– Я что, у тебя первая?
– Нет.
– И ты всегда так торопишься?
– Я не нарочно, так получается.
– Поэтому у тебя нет постоянной девушки?
– Наверное.
4
Ужинать она отправила его одного («Никого не хочу видеть»), дала денег («Заплатишь официантке, я договорилась»). К тому же ей надо кое-что набросать, возникла идея одного эссе. А в Москву он может уехать завтра («Я тебе ещё не совсем наскучила?»).
У дверей столовой он посторонился, пропуская двух выходивших старушек, уже отужинавших. В зале за тем же столиком, у стеклянной стены, задёрнутой сейчас полупрозрачной, дымчатого тона шторой, сидела та же компания. Похоже, они не расходились с обеда.
Я бреду своей тропой нехоженой
в странном забытье и полусне, –
звучал оттуда надтреснутый басок бритоголового, стоявшего у стола, облокотившись на спинку стула.
Жизнь моя на страсть мою умножена,
обессилев, корчится на дне…
Звякали ножи и вилки, плескался в стаканах коньяк, официантка уносила пустые тарелки, приносила полные, ей предлагали присоединиться, она отказывалась, а бритоголовый, нависая над столом, продолжал отчеканивать строку за строкой:
Падая в зияющую пропасть,
не жалею ни себя, ни вас.
Можете мне вслед слегка похлопать,
остренько прищуривая глаз…
Торопливо поедая свой ужин, Костик время от времени тревожно озирался, будто ждал оклика. Но тем, за шумным столиком, было не до него, они ждали эффектной концовки. И чтец, выпрямившись, вскинув руку как бы в прощальном взмахе, произнёс финальное четверостишье слегка задрожавшим голосом:
Провожаю всех последним взглядом
из звенящего небытия.
Вы когда-то обретались рядом,
но не разглядели вы меня…
После чего он опустил руку, уронил массивную голову на грудь, прикрыл глаза, ожидая аплодисментов.
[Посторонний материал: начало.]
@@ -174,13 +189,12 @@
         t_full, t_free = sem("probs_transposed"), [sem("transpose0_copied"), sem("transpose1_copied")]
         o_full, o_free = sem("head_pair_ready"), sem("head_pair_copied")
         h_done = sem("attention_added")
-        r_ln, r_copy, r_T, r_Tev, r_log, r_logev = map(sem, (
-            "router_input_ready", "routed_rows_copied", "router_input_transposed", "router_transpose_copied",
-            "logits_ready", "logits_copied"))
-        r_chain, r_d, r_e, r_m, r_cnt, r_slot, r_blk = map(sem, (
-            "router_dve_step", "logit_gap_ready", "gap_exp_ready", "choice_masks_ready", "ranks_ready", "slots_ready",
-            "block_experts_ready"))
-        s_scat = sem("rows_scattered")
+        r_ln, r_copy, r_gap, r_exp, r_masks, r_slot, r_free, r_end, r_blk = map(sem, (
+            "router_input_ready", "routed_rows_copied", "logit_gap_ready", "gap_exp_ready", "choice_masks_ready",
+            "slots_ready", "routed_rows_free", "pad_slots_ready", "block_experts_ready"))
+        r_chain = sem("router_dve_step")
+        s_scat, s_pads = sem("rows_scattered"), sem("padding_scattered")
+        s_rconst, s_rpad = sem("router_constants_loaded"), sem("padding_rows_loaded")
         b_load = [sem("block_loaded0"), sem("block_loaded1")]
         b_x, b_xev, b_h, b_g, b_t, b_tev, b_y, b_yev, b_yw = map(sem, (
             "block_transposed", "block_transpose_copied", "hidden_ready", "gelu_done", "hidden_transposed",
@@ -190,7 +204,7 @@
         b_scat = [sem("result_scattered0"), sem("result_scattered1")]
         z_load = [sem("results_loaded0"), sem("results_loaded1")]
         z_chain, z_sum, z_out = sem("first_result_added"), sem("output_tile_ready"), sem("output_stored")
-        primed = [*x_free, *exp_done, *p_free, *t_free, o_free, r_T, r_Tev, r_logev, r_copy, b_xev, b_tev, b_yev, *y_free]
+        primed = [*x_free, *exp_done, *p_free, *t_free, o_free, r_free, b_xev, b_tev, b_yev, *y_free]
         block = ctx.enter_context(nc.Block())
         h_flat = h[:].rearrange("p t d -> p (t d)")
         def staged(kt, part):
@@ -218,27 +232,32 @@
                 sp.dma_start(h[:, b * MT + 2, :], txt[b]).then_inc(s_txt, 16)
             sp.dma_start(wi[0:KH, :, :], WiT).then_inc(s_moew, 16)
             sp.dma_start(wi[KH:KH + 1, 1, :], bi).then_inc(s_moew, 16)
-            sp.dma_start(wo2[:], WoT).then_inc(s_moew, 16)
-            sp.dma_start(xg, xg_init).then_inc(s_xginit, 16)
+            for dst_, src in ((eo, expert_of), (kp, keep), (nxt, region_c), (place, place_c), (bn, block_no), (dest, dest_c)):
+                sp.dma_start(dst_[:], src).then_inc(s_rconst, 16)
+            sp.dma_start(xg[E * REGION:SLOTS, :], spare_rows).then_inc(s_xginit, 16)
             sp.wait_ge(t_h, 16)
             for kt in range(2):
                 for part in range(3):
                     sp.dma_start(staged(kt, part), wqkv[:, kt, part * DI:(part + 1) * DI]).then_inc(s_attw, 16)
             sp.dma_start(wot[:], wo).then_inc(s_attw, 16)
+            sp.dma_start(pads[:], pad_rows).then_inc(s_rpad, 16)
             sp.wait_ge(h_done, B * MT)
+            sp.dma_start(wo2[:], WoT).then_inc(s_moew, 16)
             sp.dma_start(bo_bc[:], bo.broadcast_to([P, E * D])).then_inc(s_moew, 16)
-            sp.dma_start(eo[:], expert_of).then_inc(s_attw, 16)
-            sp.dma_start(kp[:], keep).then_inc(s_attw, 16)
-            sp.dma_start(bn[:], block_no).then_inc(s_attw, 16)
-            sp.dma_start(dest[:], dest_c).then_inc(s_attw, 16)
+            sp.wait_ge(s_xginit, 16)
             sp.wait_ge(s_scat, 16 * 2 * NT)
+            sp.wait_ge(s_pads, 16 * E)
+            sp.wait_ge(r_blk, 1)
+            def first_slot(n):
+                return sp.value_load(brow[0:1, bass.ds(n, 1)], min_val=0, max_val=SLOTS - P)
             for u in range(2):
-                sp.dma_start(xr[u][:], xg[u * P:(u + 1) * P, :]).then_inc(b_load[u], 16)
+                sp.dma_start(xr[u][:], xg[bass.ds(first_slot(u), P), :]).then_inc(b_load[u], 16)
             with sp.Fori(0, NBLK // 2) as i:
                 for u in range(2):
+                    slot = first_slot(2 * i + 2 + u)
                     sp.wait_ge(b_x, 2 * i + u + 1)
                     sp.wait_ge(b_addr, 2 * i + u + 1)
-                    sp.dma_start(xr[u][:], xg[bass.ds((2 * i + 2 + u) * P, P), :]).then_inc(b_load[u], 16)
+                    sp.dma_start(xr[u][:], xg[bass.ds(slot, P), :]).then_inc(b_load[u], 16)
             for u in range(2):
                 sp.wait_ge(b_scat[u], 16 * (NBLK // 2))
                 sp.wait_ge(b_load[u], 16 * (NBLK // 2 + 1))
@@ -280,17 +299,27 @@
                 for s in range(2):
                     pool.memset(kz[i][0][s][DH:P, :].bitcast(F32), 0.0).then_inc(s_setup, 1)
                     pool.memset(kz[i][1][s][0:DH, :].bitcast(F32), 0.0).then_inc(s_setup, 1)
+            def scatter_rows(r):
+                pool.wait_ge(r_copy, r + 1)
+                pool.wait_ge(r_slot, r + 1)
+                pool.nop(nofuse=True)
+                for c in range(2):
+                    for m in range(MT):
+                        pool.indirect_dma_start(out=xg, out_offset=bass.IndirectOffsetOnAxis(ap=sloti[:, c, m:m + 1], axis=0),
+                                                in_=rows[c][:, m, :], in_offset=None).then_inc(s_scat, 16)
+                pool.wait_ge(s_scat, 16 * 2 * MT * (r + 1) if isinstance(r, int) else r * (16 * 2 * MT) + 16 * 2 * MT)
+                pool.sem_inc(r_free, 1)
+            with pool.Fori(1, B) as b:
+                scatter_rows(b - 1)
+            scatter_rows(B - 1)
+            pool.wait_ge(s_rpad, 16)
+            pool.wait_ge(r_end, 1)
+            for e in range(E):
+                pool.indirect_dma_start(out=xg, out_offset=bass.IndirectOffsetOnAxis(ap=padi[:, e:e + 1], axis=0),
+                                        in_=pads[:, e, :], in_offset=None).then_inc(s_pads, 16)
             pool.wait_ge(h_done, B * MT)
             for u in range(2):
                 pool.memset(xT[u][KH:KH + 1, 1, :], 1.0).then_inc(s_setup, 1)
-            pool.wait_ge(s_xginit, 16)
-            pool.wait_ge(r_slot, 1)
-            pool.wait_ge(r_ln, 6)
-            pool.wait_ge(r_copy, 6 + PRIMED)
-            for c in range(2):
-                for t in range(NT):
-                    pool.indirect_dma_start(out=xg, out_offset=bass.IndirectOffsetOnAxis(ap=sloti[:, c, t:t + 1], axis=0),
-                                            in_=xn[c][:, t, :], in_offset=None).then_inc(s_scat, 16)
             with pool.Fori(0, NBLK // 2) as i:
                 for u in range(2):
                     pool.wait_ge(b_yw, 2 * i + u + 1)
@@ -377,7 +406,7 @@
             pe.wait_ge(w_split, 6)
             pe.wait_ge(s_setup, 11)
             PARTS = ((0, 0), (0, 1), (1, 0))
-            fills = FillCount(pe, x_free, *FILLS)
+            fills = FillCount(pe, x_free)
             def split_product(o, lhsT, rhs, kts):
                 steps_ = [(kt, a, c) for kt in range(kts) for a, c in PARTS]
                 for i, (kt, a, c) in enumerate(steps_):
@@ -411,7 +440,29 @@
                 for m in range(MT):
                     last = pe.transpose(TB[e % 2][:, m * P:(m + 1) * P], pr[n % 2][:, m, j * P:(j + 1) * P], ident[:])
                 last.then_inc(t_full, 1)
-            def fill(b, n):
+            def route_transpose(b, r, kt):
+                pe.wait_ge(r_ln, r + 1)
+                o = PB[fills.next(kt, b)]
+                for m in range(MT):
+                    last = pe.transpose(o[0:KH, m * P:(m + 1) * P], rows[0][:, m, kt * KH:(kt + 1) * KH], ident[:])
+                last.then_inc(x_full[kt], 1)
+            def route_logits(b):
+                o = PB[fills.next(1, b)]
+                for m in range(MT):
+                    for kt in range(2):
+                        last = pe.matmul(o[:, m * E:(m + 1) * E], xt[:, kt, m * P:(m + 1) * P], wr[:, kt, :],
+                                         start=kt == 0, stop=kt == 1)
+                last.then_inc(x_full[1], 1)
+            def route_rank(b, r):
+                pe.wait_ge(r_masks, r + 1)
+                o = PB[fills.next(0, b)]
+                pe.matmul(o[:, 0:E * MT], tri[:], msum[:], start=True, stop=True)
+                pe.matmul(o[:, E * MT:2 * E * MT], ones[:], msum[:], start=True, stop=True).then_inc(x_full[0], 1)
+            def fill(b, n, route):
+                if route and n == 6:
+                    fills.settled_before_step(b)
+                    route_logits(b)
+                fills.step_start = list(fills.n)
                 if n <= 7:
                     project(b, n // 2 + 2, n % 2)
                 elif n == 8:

Они последовали. Затем под речитатив сплетающихся голосов обладатель надтреснутого баска сел и, вооружившись ножом и вилкой, стал энергично разделывать поданный только что шницель. Голоса спорили: цикличность истории так же ли порождает повторы поэтических мотивов? Разве не пронизана нынешняя поэзия начала двадцать первого века настроениями поэтов «века серебряного»? Та же растерянность, то же декадентство, тот же аморализм.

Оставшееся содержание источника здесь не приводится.